Recorded data
┄┄┄┄┄┄

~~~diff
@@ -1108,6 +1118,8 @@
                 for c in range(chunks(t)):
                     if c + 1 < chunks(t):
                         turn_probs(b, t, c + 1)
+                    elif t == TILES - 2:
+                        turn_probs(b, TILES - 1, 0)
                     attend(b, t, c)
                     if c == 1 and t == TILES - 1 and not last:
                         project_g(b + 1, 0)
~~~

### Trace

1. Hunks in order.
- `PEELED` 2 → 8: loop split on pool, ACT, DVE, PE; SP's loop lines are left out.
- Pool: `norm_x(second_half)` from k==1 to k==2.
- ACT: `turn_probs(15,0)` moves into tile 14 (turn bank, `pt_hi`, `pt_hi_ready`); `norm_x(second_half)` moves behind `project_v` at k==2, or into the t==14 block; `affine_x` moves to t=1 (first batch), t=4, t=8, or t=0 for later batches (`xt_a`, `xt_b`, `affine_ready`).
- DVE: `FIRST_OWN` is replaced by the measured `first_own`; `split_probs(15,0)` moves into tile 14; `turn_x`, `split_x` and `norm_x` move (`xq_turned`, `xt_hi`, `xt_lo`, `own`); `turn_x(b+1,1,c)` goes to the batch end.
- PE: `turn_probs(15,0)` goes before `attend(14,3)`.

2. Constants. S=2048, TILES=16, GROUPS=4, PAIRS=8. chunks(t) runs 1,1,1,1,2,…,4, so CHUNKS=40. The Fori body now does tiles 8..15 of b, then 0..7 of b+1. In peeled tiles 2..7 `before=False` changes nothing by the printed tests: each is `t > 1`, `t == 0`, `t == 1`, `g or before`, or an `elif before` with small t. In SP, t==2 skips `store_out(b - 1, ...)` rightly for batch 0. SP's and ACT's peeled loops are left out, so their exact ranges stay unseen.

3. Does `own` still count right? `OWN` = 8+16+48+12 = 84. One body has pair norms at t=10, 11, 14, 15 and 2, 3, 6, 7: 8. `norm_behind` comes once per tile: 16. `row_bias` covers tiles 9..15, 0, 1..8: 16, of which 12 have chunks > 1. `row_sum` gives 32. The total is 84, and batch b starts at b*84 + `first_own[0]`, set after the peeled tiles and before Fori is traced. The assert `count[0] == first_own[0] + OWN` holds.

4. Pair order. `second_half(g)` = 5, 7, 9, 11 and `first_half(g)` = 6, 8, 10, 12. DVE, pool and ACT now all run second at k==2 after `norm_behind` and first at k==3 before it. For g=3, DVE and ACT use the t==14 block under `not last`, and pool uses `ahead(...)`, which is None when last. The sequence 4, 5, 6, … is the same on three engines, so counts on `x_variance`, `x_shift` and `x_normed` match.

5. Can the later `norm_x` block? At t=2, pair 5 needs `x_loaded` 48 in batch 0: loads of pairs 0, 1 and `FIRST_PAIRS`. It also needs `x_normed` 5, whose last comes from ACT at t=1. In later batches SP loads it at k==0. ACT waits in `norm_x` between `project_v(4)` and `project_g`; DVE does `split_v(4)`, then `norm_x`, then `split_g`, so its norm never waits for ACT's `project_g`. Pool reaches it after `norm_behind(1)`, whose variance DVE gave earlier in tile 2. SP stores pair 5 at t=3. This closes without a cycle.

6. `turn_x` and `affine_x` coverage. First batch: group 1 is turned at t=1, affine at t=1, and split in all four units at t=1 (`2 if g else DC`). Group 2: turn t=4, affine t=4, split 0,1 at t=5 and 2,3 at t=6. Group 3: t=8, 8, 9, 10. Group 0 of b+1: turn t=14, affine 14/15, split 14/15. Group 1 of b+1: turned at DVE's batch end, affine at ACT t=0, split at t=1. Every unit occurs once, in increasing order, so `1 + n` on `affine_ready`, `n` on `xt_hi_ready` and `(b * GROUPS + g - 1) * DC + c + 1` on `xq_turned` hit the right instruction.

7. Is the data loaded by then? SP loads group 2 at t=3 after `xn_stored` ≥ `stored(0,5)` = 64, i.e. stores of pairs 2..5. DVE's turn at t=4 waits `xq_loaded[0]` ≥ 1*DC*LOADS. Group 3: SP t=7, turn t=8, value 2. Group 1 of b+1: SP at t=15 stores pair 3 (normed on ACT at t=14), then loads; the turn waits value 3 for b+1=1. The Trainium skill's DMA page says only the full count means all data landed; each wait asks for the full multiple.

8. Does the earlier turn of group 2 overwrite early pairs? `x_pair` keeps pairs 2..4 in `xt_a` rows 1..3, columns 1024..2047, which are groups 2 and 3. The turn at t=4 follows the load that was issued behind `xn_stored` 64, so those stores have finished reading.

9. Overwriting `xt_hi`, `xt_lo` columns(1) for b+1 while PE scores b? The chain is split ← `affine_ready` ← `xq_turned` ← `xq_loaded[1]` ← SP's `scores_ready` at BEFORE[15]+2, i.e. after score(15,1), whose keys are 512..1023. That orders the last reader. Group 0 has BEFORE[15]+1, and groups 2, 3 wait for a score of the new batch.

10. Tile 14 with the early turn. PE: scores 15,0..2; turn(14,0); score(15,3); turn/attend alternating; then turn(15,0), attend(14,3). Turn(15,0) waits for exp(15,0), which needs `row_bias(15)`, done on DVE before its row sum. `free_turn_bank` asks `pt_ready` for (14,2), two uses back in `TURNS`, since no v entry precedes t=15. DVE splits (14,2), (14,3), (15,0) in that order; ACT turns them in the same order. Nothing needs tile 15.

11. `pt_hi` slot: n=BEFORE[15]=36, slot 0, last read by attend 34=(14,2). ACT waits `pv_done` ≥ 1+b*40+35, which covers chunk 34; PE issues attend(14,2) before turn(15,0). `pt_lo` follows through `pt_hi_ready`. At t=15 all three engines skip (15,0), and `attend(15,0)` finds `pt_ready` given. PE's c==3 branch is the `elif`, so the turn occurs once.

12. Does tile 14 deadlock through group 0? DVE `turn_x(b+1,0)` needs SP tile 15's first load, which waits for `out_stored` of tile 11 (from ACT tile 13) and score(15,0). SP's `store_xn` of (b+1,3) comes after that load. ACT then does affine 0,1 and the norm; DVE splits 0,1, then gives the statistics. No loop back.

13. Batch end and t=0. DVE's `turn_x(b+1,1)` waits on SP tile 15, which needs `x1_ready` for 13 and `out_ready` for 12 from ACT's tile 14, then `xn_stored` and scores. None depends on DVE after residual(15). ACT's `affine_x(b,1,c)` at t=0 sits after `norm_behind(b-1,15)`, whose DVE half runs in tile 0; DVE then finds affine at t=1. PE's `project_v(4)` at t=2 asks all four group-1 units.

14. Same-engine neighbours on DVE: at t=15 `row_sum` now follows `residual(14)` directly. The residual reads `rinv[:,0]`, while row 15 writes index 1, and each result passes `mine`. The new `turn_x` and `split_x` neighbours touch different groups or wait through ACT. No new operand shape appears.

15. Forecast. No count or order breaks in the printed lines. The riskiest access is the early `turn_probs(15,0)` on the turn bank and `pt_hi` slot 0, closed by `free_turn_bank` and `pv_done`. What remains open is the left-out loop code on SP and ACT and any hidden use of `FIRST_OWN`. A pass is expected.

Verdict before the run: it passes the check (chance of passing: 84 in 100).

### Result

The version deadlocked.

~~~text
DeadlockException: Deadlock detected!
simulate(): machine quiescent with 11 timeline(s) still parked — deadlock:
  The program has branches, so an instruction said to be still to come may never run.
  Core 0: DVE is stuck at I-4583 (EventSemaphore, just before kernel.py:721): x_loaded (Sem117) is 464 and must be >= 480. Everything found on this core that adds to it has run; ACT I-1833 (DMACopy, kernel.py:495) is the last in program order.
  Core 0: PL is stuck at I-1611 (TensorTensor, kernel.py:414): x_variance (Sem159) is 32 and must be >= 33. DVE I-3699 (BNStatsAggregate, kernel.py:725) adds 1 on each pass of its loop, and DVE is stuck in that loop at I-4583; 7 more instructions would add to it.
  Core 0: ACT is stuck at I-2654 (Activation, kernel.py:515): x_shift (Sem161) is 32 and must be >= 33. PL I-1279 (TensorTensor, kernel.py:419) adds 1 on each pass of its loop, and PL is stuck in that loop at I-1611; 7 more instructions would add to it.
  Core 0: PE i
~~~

┄┄┄┄┄┄

- [ACTIVITY]:
State how many lines in the data include the string "columns". Nothing else belongs in the reply.

- [TASK OUTPUT]:
2